El pan es una mezcla de agua, harina de algún cereal y sal. También suele incluir alguna levadura para que fermente y su textura sea esponjosa. Además de estos ingredientes básicos, también se pueden incluir otros como frutos secos, granos o semillas, aceites o grasas, verduras, queso, etc. Si te apetece incorporar alguno de ellos, ten en cuenta que puede influir en las calorías del pan.
La forma de cocinado más habitual es el horneado, pero también puedes encontrar panes al vapor o fritos, sobre todo en la cultura oriental.
El pan es un alimento tradicional en muchos países del mundo: se come pan en Europa, Oceanía, Oriente Medio, India y América. Su consumo comenzó en la prehistoria y ha llegado hasta la actualidad.
La respuesta es bien sencilla: claro, el pan engorda y, como ocurre con otros alimentos que no tienen una única composición, las calorías del pan van a depender de sus ingredientes. Así que vamos a ver algunos de ellos.
Hay muchos tipos de pan y según se va conociendo más de alimentación saludable, más que se van poniendo de moda. Y decimos poniendo de moda porque muchos de ellos se conocen de toda la vida, como el pan de centeno.
Es el pan por antonomasia, el que resulta más fácil de encontrar, el disponible en cualquier sitio. Según indica la Base de Datos Española de Composición de Alimentos (BEDCA), las calorías del pan blanco son 240 por cada 100 g de alimento.

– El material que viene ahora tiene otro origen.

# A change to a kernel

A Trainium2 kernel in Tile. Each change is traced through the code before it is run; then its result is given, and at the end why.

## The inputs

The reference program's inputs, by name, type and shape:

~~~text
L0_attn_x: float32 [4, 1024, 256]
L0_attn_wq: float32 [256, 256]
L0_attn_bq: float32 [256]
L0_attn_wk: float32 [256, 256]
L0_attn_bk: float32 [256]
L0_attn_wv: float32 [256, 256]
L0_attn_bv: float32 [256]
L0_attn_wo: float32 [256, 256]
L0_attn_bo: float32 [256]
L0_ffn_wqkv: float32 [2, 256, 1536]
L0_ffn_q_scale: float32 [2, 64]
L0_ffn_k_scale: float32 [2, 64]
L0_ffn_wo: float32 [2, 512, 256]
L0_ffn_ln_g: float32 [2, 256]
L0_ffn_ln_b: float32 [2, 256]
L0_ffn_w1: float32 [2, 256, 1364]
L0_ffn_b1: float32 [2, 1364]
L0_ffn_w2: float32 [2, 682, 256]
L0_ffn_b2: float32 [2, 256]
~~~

Aunque se pueda pensar que tiene las mismas calorías que el pan blanco, el pan blanco sin sal es un poco más calórico, ya que tiene 263 calorías por cada 100 g de porción comestible. 
Como comentábamos antes, este tipo de pan es uno de esos clásicos que ha vuelto al primer plano con el auge de la vida saludable. Igual que le ha pasado a las tortitas de avena o al porridge (¿has probado ya el porridge sustitutivo de yogur y frutos rojos?) cuando se han puesto de manifiesto las bondades de este cereal.

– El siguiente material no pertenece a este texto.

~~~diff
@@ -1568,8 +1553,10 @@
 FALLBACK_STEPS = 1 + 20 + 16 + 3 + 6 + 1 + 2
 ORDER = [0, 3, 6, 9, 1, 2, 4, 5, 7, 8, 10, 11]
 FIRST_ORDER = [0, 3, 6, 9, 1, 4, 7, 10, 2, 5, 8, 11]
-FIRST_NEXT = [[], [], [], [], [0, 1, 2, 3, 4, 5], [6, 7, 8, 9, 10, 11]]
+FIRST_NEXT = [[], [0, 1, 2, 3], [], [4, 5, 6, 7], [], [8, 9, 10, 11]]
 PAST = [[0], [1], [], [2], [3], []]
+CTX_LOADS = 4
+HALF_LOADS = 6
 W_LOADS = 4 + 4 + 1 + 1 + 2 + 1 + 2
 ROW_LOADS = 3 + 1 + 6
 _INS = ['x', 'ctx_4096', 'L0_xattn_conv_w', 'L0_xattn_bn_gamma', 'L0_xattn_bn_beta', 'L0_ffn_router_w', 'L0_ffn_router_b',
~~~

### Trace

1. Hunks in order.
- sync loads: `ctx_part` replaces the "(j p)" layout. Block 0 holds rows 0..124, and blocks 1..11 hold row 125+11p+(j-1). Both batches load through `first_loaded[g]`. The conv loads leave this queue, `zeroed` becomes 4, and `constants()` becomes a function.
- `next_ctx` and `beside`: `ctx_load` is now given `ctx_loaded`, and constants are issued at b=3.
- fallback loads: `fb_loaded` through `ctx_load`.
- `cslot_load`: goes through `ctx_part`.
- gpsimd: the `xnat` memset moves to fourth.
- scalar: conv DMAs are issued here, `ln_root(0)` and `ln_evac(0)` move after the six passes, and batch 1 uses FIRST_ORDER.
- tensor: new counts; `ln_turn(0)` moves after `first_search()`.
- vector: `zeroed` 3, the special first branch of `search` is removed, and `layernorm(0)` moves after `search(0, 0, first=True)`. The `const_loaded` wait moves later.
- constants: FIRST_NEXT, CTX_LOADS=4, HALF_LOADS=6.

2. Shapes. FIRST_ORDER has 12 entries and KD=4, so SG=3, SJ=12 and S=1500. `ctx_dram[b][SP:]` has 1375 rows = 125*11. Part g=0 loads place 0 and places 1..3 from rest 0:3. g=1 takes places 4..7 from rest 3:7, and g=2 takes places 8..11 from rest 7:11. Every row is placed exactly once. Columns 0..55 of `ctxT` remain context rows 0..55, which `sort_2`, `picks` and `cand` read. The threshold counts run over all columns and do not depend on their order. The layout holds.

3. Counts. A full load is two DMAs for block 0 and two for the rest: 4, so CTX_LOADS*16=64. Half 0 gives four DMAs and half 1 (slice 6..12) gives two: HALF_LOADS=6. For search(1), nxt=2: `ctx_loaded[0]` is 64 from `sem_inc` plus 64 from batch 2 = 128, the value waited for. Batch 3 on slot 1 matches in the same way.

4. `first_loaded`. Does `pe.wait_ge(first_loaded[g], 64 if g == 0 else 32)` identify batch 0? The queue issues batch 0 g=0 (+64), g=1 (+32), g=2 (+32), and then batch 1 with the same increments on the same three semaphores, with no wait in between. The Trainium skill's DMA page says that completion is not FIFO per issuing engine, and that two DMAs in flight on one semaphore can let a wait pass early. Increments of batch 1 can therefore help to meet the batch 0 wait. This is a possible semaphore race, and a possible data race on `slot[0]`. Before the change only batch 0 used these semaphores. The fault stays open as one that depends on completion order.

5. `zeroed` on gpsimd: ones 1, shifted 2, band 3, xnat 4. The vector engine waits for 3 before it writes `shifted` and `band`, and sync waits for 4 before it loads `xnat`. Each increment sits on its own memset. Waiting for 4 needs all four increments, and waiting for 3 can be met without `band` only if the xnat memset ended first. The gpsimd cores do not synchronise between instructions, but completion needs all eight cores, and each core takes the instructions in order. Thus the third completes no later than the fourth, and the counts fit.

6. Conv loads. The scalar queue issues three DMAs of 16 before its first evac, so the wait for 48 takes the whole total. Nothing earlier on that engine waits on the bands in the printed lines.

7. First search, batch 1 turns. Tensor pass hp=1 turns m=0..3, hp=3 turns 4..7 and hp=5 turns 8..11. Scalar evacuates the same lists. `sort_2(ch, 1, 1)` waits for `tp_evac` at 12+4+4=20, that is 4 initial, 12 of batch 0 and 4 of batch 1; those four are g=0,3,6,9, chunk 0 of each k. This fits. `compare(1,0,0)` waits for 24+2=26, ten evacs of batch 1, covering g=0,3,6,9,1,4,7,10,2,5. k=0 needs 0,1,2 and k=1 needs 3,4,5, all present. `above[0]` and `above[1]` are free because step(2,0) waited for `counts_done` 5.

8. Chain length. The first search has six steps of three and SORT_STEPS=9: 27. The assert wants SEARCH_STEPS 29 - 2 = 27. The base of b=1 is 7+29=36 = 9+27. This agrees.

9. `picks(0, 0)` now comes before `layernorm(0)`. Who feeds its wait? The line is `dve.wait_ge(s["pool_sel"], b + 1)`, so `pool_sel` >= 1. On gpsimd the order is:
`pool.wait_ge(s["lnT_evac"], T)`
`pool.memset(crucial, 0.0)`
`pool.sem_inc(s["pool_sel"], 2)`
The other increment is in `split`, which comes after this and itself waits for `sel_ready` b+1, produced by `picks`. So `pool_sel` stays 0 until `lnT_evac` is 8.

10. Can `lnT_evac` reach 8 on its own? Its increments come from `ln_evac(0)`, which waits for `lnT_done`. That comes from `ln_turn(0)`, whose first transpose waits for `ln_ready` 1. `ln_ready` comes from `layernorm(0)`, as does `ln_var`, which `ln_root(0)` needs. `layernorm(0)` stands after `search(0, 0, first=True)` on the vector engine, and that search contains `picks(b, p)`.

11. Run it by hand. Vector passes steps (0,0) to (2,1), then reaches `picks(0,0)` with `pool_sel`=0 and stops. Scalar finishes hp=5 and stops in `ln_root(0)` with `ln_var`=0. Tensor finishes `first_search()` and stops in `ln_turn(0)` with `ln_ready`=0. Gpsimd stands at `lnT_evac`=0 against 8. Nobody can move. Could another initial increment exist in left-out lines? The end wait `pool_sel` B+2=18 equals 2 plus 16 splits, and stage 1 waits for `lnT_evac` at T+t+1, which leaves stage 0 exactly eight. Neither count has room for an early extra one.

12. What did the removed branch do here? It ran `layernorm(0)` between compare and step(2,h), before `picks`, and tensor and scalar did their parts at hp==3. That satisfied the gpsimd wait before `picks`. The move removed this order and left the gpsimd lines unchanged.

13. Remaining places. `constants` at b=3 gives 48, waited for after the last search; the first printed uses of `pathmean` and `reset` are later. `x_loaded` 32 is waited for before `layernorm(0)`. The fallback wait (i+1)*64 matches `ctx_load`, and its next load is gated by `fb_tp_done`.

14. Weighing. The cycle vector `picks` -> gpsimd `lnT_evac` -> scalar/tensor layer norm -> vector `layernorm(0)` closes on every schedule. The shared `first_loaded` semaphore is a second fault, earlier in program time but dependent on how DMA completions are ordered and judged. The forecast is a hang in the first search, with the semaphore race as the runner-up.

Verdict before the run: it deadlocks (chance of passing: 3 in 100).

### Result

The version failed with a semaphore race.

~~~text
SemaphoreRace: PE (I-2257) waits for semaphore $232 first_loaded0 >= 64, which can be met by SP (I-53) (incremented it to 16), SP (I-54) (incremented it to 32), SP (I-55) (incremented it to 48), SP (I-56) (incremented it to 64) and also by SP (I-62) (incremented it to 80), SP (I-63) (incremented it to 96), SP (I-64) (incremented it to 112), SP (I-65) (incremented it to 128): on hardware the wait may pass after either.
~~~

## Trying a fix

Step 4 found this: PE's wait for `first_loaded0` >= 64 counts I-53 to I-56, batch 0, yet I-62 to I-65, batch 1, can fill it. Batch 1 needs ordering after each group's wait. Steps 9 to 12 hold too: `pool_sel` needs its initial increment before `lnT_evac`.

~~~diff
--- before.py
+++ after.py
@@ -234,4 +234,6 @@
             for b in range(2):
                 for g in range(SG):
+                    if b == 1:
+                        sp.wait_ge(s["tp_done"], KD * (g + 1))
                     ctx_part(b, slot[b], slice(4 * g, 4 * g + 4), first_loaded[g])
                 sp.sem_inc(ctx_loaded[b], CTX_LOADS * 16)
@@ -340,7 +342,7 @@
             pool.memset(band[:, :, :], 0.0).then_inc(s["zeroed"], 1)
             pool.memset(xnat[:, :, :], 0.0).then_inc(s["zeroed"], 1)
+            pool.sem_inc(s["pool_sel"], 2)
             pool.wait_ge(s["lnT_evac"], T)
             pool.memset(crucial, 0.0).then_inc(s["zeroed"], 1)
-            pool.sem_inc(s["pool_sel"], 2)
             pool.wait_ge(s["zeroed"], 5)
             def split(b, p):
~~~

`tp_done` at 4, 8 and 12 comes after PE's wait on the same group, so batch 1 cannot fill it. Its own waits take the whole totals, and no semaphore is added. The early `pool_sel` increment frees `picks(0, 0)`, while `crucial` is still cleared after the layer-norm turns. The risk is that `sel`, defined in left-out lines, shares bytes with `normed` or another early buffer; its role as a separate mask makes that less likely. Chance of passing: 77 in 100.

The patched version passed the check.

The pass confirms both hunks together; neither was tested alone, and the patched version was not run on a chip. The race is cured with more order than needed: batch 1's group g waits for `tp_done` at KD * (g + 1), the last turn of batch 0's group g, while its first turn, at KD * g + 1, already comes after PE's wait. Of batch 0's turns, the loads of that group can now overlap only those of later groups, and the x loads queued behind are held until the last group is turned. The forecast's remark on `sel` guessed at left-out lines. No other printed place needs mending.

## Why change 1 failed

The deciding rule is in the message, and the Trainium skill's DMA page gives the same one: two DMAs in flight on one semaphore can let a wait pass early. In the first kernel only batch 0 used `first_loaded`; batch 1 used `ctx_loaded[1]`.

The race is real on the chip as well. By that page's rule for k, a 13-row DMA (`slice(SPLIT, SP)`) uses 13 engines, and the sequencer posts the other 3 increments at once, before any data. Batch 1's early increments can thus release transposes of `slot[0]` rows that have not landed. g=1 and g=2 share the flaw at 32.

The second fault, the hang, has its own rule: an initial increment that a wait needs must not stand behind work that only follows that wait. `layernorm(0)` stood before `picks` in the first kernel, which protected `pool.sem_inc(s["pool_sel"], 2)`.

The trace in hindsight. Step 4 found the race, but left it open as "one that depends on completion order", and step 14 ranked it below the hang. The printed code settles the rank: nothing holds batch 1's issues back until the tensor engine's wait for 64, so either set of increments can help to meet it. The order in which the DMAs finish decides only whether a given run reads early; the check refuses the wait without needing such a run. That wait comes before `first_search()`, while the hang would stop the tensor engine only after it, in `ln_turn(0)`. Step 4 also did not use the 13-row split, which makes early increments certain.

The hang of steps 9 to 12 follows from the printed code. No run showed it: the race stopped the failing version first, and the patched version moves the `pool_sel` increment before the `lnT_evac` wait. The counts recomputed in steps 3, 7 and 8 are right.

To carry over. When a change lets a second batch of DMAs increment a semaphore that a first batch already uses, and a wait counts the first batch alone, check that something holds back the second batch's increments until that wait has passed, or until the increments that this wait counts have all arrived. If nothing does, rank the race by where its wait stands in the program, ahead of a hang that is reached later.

El pan de centeno engorda, como todos los alimentos, y tiene 221 calorías por cada 100 g.
Hasta hace pocos años, la única alternativa al pan blanco era el pan integral. Cuando se empezó a cuestionar el consumo de pan blanco. su demanda aumentó y empezó a hacerse necesaria una ley que regulase qué es un pan integral y qué no lo es. Desde ese momento, solo se puede decir que es integral, el pan elaborado con harina 100 % de grano completo. El valor nutricional del pan integral es muy interesante, más allá de sus 251 calorías por 100 g de porción comestible. Según se puede comprobar en BEDCA, sos 100 g también contienen:
Si hay un habitual de las cocinas es el pan de molde. Su versatilidad hace que pueda estar presente en todas las comidas del día, desde el desayuno hasta la cena. Sin duda, es un salvavidas en muchas ocasiones, aunque no convenga abusar de su consumo. Las calorías del pan de molde son 249 por 100 g. En el caso de las calorías del pan de molde integral son 251.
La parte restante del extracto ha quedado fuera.